Assignment
In the data that follows, how many lines contain the word "Which"? Give only that number.
*** Extracted records Section Begins ***
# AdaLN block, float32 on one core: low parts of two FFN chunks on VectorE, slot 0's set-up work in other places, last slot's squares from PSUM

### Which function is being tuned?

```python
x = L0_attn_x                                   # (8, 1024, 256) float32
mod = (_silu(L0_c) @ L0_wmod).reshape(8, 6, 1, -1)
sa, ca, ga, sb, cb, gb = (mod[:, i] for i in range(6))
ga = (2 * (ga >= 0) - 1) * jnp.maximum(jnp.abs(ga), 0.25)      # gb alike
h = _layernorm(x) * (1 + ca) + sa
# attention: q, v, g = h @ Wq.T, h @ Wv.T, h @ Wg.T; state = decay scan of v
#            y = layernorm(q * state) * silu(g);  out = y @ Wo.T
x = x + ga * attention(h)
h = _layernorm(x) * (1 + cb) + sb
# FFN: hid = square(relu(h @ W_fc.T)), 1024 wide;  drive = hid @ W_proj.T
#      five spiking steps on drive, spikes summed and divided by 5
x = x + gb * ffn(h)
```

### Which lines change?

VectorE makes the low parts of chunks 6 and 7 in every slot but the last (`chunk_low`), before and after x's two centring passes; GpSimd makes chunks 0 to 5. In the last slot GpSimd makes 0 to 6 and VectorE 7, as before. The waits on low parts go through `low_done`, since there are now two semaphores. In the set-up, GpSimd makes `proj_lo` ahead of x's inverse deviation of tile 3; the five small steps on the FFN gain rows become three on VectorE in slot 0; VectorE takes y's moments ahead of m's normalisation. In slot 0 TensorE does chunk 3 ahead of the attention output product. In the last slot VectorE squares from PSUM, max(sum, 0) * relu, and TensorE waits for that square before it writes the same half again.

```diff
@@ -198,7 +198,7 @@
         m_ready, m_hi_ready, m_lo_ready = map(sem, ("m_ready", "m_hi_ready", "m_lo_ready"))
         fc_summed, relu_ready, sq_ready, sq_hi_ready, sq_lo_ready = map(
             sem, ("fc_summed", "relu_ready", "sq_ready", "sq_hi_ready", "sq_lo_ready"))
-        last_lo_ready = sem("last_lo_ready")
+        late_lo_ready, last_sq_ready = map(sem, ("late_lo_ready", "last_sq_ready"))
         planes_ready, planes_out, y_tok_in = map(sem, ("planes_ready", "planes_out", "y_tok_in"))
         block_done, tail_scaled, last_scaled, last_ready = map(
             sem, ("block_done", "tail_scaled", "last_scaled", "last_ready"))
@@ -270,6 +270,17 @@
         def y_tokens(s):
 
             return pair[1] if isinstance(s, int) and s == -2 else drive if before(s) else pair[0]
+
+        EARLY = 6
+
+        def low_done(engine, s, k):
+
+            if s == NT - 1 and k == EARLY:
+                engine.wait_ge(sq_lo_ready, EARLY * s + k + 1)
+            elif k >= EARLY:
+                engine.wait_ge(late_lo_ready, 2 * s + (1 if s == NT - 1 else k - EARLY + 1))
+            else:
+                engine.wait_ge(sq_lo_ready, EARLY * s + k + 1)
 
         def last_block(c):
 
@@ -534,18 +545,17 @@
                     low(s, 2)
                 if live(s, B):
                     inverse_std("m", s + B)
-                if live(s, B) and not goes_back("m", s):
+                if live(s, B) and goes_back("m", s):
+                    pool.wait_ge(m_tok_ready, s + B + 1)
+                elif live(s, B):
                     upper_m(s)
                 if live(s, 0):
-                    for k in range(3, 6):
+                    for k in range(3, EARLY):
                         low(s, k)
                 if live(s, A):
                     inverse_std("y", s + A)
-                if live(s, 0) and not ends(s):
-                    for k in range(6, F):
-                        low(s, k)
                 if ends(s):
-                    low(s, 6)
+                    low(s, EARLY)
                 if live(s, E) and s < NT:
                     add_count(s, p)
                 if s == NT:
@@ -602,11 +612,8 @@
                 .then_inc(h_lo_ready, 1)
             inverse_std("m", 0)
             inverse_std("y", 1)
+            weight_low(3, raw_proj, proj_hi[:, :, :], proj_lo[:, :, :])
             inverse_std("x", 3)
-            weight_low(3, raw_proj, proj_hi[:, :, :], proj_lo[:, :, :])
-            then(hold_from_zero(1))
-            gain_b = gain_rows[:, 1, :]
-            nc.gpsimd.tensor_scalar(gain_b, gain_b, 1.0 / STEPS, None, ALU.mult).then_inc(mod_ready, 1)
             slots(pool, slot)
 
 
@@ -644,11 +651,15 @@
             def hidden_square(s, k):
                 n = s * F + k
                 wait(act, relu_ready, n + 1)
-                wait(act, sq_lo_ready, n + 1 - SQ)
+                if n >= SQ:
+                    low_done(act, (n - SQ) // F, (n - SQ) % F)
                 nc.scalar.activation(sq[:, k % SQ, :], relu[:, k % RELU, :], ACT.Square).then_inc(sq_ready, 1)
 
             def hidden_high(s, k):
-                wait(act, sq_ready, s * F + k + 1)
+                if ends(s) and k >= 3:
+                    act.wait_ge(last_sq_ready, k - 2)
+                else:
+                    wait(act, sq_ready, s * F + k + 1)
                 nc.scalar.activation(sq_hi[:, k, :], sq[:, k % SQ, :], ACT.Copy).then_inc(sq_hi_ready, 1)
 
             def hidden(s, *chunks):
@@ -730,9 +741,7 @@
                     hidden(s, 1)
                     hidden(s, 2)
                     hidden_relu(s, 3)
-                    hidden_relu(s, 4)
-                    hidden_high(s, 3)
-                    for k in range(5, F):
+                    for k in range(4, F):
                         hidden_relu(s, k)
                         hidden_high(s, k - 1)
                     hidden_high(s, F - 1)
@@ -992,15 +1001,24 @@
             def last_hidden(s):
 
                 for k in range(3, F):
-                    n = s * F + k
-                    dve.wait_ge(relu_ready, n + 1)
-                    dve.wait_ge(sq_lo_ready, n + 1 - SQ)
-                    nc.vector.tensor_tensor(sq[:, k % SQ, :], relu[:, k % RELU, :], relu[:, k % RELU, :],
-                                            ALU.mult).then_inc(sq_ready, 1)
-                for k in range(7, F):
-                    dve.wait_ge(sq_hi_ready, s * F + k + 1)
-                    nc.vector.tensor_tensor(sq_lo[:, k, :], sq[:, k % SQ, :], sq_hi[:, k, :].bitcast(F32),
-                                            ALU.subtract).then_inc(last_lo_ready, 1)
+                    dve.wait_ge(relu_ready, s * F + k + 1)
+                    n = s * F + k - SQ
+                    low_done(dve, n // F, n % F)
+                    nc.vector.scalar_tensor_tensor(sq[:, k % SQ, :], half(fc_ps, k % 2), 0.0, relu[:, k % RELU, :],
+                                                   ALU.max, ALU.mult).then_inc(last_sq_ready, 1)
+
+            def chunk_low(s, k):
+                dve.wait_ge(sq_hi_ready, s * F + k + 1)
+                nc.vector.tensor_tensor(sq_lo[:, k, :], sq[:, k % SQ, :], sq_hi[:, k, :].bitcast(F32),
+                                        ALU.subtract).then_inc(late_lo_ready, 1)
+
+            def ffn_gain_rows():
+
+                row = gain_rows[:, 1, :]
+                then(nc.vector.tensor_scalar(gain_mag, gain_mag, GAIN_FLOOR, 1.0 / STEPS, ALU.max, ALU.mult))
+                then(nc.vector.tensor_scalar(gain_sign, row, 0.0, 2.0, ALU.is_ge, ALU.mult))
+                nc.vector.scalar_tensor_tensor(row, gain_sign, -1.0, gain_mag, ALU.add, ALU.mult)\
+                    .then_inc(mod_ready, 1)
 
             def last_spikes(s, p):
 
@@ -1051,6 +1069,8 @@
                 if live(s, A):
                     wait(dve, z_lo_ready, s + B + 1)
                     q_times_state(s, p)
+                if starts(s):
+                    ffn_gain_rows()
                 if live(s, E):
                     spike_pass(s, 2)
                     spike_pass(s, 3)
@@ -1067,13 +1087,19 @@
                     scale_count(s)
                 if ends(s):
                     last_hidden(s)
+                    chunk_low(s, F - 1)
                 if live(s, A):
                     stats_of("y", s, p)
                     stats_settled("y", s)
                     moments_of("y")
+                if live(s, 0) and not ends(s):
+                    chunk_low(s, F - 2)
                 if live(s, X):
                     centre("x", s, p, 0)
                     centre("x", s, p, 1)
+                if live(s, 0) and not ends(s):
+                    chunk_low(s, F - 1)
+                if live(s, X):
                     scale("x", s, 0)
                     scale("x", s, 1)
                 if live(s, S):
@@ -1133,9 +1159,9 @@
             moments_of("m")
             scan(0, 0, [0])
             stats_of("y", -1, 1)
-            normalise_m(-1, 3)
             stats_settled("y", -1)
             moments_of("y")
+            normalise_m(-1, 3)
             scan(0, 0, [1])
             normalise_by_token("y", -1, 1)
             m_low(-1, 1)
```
*** Extracted records Section Ends ***
Answer for the task
2